The test pipeline above includes the following steps:

• Invoke your serverless function with legitimate input in order to verify that the function was deployed and works properly.

• Invoke your serverless function with a sample SQL injection attack payload, which should trigger the PureSec serverless application firewall. If the test succeeds, this means that your serverless function is now protected by PureSec. If this fails, you probably forgot to secure your function with PureSec.

  • Success criteria is defined as follows: if the function returns the string “current time” it means it worked properly.

  • Fail criteria is defined as follows: if the function returns the string “SQLi”, it means that PureSec caught the attack and raised a security exception with the attack_type = SQLi

In order to be able to deploy and test our AWS Lambda function, we will need to configure the following environment variables:

PURESEC_CLIENT_ID = (your PureSec Client ID)
AWS_ACCESS_KEY_ID = (your AWS access key ID)
AWS_SECRET_ACCESS_KEY = (your AWS secret access key)
AWS_DEFAULT_REGION = (your AWS deployment region)
PYENV_VERSION = 3.6

The final step is to actually secure our AWS Lambda function with PureSec. This is done through adding three lines of code (lines 6, 7, and 9 in the screenshot below) in the beginning of our function.

That’s it -- all we have to do now is push some changes to our project, and watch how Codeship does its thing:

Our build finished successfully.

Here’s how the final steps of the test pipeline look in the dashboard:

Now, let’s deploy an insecure function, which contains an over-permissive IAM security policy. It will grant the function unnecessary PutObject permissions on all S3 buckets in the AWS account:

- Effect: Allow
  Action:
  - "s3:PutObject"
  Resource: "arn:aws:s3:*"

The build should fail and return the following security vulnerabilities:

PureSec also goes the extra step and provides insights into the risks involved with these insecure permissions:

Now, let’s deploy our function with the proper IAM roles and permissions. However, we will “forget” to include the PureSec runtime protection library as a dependency, and see what happens to our build.

Looking at the build output, we can see that our sample SQL injection attack managed to reach our application, and no protection was applied.

After the deployment is done properly, PureSec provides unparalleled visibility into your serverless security posture through its SaaS dashboard. This not only flags attacks in near real-time but also provides a cross-account/cross-region inventory of all your deployed serverless functions, their version, runtime information, and whether or not they are secured by PureSec.

Customers may also integrate the PureSec solution with Splunk in order to analyze and perform security forensics when something bad happens.

Serverless applications can easily become the target of application layer attacks, which can lead to devastating outcomes.
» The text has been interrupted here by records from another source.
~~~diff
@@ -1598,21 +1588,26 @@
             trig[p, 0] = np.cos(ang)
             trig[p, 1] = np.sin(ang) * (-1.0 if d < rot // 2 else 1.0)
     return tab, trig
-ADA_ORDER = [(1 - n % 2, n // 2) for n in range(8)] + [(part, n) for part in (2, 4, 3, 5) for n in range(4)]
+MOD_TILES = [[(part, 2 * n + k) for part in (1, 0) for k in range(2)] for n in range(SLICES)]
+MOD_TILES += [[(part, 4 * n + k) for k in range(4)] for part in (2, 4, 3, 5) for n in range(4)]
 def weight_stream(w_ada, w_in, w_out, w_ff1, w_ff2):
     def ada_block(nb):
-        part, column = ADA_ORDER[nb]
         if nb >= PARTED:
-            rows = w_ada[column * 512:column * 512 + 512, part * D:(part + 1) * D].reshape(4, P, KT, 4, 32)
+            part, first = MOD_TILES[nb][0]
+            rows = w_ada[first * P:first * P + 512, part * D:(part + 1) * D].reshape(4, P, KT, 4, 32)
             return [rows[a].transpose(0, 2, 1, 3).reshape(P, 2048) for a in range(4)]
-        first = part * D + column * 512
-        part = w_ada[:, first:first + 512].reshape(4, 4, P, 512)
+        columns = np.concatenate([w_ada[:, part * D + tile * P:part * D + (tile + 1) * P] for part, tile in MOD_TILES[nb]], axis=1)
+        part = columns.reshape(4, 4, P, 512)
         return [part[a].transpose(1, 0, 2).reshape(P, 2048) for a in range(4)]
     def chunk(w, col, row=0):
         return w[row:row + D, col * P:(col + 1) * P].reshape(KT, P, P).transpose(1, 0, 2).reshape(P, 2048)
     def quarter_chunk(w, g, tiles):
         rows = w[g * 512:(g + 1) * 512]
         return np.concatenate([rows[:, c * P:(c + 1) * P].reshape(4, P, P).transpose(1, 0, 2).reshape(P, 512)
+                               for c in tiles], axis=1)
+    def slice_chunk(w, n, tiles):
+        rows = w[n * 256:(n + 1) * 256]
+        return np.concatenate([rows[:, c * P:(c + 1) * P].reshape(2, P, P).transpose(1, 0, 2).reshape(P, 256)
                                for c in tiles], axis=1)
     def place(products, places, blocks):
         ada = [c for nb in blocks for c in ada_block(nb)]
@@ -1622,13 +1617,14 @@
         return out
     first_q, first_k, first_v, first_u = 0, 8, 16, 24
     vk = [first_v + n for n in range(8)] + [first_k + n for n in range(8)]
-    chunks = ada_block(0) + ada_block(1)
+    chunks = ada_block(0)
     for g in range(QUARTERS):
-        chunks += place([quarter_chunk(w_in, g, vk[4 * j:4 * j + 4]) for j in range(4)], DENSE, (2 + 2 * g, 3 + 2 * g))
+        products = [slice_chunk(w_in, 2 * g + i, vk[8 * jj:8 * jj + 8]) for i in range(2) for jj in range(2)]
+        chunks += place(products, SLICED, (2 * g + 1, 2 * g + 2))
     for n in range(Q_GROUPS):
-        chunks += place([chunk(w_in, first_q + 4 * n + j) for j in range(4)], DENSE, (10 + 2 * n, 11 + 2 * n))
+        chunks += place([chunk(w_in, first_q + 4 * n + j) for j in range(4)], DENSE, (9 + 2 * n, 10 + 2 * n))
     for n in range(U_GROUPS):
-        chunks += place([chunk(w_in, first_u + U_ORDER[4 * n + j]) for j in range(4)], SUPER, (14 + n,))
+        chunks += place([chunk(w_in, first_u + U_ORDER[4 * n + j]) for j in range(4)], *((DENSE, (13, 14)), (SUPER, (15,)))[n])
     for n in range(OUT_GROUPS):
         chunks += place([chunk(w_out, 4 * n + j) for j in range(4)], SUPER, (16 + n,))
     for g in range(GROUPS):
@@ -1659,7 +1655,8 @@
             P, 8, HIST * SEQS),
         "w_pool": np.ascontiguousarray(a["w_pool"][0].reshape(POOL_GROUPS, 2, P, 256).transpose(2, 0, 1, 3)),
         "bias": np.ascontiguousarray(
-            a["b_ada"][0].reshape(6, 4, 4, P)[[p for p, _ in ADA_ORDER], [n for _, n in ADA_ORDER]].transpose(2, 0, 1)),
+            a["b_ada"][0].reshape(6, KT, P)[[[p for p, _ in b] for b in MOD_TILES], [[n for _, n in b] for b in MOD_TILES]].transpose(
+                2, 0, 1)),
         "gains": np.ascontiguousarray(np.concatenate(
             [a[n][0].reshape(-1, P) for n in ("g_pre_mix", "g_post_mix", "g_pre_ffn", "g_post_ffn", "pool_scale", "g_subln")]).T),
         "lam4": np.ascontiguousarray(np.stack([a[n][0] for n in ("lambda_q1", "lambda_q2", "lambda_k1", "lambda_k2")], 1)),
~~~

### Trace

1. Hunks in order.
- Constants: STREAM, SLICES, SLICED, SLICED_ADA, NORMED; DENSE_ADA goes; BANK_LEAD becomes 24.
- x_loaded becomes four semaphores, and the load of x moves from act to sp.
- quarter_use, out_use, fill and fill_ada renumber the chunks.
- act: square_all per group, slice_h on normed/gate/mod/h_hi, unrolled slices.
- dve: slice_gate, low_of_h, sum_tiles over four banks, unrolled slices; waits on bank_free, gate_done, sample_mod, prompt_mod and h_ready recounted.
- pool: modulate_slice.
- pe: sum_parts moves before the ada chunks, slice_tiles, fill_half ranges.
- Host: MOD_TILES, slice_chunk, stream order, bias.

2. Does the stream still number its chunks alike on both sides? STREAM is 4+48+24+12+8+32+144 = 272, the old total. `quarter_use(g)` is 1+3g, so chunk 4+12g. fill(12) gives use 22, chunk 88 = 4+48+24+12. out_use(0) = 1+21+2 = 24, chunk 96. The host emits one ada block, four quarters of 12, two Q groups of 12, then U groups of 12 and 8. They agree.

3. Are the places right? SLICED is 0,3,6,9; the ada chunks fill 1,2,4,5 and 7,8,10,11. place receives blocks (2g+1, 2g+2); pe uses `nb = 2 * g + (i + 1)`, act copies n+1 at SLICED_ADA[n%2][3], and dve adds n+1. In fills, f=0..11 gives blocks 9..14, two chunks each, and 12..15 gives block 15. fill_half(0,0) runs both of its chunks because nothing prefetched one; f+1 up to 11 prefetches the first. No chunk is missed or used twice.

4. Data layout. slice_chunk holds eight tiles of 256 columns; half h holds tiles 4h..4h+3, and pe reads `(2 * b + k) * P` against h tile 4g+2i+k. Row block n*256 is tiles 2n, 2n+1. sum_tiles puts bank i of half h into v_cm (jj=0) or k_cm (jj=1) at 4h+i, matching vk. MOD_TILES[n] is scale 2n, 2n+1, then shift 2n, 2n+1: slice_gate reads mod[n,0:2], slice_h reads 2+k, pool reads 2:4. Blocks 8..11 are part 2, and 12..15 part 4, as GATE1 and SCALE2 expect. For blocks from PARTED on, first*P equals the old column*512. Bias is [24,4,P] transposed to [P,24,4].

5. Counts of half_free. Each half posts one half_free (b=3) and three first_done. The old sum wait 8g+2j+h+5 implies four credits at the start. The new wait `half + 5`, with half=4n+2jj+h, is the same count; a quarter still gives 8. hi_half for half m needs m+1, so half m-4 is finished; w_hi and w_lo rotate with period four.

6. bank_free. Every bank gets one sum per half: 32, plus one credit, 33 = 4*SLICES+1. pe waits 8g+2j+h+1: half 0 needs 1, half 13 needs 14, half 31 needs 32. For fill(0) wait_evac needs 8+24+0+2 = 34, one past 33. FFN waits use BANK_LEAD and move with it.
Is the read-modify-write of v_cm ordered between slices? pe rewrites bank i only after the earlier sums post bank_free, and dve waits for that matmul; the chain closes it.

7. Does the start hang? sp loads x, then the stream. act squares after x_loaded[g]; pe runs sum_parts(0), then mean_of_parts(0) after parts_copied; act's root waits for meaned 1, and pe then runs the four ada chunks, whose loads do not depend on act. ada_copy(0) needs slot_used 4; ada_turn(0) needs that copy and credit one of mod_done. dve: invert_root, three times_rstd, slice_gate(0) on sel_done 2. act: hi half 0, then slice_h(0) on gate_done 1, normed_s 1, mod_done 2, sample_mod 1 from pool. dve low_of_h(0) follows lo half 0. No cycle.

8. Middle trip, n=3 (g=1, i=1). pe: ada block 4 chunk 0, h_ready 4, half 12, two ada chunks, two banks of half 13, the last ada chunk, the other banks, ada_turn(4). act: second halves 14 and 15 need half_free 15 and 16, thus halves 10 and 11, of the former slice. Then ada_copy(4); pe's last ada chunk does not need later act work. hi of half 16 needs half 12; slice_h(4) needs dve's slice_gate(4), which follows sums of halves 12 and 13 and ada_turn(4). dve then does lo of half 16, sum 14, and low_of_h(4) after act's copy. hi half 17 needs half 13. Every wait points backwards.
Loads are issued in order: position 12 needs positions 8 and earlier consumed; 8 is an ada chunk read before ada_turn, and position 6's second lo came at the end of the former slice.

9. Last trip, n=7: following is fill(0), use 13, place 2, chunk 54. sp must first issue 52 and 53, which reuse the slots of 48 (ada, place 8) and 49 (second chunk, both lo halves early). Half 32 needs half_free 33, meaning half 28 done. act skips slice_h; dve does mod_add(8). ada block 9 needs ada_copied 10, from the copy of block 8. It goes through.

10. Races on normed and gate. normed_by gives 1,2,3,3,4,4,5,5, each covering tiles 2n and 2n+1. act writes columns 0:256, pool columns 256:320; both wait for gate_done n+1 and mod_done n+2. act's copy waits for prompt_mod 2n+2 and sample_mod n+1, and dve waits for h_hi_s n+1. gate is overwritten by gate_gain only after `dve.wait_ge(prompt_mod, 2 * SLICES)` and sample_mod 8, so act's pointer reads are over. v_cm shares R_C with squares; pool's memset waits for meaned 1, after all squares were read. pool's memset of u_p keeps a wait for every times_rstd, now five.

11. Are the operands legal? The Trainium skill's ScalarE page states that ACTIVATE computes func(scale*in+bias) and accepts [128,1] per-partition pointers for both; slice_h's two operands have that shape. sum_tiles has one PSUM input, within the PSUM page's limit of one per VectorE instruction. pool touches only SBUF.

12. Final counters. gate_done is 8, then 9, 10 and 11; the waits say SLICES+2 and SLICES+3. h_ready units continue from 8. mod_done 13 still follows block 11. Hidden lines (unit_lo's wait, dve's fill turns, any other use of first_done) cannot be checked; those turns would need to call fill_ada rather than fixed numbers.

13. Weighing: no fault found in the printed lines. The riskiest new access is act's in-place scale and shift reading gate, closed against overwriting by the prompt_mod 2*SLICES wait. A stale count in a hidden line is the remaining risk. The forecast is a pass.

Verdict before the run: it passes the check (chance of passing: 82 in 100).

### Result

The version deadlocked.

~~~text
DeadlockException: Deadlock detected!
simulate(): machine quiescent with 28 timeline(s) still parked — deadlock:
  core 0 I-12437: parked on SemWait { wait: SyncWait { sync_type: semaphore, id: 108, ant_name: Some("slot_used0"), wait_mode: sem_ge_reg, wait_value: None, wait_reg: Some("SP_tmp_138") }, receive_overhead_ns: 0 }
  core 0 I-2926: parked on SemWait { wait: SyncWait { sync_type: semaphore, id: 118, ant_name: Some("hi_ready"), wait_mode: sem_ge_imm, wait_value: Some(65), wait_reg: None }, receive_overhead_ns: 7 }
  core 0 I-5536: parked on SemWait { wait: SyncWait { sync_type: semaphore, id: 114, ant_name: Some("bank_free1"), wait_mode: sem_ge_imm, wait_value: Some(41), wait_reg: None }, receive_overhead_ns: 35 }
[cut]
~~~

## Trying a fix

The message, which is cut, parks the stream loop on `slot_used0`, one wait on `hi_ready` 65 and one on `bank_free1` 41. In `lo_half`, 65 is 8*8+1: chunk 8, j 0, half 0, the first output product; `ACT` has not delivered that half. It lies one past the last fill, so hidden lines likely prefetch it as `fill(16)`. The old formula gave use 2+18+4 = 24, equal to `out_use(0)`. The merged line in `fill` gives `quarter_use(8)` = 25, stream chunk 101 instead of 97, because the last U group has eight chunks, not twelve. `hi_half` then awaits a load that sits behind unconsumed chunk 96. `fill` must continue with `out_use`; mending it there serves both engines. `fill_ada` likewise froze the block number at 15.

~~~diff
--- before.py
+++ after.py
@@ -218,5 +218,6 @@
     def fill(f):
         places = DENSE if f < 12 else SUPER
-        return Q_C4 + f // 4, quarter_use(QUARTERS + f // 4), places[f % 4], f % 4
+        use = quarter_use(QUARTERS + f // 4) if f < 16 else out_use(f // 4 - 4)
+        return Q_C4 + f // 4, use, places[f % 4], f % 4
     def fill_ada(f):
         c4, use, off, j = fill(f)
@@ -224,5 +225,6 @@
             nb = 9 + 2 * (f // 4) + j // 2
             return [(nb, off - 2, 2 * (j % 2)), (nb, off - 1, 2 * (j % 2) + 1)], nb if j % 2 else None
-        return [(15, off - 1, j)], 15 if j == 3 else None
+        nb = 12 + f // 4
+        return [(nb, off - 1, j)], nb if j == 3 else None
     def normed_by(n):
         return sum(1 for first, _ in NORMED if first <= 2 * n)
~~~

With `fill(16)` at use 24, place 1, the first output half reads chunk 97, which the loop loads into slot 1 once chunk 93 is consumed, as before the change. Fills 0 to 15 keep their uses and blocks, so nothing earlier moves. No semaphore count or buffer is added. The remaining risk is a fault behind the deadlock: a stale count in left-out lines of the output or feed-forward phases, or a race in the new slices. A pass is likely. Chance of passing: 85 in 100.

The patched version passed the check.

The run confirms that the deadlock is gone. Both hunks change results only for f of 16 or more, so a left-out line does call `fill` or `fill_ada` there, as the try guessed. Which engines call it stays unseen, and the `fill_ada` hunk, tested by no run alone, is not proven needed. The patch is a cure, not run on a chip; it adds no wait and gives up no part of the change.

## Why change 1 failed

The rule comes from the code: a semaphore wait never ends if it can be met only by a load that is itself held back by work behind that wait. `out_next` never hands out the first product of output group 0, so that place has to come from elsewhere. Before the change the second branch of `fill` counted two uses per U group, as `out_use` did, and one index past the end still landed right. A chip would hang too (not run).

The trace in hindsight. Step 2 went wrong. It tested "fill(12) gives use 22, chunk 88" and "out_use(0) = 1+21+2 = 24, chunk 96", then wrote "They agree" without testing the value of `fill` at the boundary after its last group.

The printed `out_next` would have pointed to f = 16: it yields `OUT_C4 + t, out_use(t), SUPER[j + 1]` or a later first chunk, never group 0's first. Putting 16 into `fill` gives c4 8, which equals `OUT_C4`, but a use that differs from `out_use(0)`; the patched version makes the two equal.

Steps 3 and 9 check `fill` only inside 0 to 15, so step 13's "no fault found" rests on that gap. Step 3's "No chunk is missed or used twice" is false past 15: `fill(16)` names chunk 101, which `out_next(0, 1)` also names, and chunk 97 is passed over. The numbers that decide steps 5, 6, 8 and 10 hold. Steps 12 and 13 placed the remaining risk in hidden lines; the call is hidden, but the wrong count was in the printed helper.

Prior to building and deploying serverless projects, you should make sure that your serverless applications are scanned for serverless layer vulnerabilities, insecure IAM permissions, and known issues. In addition, serverless functions should always be protected using a serverless security runtime environment solution, such as the PureSec SSRE.

With a simple hassle-free integration between PureSec and Codeship, you can automate the security of your serverless projects, build, and deploy with piece of mind and confidence that your functions are robust and can withstand any type of serverless application layer attacks.